▶ **Problem to work on**: Copy out each line below in which the string "granted" appears.

▶ **Input records**:
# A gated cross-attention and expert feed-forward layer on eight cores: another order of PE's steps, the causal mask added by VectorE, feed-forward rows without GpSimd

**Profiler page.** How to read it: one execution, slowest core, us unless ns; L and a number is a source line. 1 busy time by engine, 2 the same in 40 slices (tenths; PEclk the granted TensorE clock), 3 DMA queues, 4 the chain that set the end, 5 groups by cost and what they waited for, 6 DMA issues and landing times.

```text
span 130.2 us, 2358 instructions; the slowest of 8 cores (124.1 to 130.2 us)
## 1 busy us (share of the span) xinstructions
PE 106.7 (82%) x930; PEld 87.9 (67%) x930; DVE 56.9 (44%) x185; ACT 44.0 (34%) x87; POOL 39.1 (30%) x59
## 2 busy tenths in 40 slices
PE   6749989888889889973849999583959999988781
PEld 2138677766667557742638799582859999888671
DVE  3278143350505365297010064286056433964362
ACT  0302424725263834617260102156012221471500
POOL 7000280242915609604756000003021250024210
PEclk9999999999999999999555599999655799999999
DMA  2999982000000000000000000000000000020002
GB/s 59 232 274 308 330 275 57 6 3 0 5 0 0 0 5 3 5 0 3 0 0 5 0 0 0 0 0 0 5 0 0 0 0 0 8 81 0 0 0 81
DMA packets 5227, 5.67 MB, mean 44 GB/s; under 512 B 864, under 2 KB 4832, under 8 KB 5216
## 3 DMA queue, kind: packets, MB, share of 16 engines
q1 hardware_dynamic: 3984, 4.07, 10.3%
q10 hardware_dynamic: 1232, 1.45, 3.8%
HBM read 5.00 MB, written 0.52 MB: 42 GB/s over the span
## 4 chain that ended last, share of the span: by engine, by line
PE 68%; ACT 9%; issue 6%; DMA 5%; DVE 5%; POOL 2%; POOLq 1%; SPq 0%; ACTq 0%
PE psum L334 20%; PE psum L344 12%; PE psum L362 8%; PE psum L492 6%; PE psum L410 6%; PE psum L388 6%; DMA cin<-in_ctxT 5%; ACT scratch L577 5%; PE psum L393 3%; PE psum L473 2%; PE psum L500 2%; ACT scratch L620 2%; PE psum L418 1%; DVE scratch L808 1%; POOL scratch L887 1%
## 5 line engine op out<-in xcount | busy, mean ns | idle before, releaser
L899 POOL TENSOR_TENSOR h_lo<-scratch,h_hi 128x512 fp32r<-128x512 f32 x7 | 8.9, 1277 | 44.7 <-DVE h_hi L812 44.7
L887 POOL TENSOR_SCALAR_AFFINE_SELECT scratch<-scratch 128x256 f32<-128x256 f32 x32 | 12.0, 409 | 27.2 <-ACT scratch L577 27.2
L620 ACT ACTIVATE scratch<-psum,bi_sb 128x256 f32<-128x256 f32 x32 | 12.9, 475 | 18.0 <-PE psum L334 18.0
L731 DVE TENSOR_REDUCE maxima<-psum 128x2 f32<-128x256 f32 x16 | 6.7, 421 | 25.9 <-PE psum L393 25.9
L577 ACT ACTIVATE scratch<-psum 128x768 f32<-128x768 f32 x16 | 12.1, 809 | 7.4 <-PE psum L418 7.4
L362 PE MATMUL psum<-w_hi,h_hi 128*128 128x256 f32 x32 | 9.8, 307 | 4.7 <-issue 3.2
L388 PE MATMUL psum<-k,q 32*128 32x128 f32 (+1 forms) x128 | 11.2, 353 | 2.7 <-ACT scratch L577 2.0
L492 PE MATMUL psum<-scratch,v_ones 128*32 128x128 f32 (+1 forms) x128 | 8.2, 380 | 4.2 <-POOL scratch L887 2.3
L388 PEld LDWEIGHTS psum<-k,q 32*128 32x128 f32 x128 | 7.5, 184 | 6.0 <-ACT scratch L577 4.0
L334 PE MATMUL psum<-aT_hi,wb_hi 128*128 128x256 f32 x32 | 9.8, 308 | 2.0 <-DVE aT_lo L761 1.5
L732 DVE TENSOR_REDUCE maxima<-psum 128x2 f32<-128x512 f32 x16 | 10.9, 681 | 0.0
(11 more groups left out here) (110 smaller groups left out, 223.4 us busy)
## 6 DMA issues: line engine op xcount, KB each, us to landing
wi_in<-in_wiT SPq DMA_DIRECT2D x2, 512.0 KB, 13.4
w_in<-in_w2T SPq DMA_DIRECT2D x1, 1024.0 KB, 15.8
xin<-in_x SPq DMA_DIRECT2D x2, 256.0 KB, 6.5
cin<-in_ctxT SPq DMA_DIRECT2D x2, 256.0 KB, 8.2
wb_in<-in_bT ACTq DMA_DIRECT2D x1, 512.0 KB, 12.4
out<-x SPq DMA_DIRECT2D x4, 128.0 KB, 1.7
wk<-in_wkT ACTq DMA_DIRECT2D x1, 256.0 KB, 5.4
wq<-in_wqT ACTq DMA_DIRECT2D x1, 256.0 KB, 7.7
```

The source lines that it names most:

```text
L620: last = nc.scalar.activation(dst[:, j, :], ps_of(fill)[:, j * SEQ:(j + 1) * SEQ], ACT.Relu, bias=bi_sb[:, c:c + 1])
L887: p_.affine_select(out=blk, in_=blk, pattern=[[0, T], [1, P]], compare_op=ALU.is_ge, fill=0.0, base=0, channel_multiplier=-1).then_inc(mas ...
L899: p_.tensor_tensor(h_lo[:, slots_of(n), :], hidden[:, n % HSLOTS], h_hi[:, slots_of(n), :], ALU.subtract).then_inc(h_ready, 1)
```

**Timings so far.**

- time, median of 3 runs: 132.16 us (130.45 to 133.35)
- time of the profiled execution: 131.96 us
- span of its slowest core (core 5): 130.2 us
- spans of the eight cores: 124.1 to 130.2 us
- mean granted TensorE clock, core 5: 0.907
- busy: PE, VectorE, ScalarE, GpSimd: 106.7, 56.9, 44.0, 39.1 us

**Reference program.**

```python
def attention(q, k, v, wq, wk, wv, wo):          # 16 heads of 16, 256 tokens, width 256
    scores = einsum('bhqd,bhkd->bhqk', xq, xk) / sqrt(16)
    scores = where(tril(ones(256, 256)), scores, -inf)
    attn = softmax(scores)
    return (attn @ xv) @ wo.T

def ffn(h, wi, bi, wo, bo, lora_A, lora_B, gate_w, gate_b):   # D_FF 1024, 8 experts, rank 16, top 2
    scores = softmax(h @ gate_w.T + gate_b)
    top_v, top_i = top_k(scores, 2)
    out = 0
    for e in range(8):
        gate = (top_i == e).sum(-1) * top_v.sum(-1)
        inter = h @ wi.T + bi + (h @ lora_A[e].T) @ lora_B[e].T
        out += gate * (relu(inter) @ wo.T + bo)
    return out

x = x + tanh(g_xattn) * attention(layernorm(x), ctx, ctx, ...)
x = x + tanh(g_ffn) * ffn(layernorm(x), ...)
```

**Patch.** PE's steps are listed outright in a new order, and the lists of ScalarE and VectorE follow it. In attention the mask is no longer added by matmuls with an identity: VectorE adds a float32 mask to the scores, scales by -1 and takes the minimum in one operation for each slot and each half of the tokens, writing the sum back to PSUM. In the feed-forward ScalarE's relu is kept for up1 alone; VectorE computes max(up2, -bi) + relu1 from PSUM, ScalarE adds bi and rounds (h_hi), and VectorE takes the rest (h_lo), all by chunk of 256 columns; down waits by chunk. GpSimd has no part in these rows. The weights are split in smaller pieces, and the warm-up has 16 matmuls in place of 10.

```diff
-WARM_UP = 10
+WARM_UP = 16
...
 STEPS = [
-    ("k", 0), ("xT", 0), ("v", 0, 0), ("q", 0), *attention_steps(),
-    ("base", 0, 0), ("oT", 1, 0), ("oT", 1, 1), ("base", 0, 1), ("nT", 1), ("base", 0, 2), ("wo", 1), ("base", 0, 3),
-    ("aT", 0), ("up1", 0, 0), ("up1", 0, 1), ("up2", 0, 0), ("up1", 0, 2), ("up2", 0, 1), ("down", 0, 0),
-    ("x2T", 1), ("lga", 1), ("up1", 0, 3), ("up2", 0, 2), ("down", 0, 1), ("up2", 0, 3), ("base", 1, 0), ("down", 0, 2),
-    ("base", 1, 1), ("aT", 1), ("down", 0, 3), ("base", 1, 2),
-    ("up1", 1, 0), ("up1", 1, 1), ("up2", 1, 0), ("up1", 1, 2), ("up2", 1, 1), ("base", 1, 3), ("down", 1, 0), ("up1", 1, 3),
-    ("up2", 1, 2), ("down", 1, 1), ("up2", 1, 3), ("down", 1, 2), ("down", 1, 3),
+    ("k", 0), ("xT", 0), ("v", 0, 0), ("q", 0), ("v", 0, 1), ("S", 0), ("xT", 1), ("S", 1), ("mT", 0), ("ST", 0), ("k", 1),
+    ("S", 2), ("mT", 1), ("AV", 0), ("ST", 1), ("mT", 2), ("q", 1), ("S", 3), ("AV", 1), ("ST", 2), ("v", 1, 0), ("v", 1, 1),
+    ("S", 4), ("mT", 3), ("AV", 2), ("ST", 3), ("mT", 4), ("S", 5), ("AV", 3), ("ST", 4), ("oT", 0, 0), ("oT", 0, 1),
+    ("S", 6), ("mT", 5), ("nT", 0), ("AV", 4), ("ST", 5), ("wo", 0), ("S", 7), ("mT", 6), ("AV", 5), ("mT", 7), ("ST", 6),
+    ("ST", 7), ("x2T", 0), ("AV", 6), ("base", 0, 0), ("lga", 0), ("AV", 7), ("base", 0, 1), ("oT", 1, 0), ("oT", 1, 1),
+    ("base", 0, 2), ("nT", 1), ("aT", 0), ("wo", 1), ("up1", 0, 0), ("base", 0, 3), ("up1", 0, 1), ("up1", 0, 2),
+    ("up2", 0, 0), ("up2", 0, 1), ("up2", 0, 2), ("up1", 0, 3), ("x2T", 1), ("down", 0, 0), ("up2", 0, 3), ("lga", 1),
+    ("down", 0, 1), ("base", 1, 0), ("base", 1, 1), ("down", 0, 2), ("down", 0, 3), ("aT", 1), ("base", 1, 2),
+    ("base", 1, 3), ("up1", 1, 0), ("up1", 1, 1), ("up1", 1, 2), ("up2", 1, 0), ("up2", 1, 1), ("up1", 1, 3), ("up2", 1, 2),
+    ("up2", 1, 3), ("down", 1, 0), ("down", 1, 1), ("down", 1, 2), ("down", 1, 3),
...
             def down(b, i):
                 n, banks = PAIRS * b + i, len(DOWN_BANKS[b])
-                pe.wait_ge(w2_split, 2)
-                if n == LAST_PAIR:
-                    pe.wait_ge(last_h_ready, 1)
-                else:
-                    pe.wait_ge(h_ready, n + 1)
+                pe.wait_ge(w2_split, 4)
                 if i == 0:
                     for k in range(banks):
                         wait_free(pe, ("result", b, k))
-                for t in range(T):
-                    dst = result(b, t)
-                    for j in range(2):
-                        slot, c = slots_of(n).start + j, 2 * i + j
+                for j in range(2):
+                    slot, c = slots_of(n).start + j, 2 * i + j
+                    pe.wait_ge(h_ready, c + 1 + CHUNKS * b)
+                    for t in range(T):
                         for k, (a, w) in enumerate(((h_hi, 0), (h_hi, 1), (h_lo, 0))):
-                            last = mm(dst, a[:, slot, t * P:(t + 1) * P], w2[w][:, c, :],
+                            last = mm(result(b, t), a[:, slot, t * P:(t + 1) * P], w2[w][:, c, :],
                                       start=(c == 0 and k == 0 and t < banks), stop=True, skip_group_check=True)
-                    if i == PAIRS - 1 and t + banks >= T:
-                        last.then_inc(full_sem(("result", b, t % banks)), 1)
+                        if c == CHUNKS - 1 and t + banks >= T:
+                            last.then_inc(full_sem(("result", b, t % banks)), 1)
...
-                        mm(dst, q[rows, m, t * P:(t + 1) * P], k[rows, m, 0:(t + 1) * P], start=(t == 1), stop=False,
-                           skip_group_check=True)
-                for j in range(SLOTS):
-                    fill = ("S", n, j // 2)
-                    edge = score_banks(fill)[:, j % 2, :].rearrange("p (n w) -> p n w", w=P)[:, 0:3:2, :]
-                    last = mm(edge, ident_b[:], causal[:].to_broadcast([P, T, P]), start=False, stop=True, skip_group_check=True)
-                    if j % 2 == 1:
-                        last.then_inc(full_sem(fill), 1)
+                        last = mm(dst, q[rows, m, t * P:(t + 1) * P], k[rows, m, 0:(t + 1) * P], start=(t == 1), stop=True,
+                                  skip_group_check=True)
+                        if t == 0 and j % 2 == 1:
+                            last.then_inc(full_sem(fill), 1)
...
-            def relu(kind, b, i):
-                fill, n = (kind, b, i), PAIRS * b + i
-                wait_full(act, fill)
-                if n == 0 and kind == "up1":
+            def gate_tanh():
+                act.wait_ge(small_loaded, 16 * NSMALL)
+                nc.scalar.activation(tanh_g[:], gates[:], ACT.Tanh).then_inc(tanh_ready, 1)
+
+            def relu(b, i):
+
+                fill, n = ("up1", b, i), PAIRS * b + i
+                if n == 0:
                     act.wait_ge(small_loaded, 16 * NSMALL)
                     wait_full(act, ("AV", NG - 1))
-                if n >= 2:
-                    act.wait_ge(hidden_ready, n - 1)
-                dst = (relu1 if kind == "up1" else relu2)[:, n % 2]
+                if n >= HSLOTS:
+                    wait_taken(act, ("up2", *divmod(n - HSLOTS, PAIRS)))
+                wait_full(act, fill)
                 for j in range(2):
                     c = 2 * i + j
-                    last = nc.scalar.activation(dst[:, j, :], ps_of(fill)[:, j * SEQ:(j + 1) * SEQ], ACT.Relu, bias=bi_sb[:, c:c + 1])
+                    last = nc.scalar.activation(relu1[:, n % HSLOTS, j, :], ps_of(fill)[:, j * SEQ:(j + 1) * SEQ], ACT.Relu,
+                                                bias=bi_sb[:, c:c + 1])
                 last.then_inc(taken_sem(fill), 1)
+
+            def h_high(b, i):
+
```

▶ **Solution to this problem**:
**Profiler page.** How to read it: one execution, slowest core, us unless ns; L and a number is a source line. 1 busy time by engine, 2 the same in 40 slices (tenths; PEclk the granted TensorE clock), 3 DMA queues, 4 the chain that set the end, 5 groups by cost and what they waited for, 6 DMA issues and landing times.
- mean granted TensorE clock, core 5: 0.907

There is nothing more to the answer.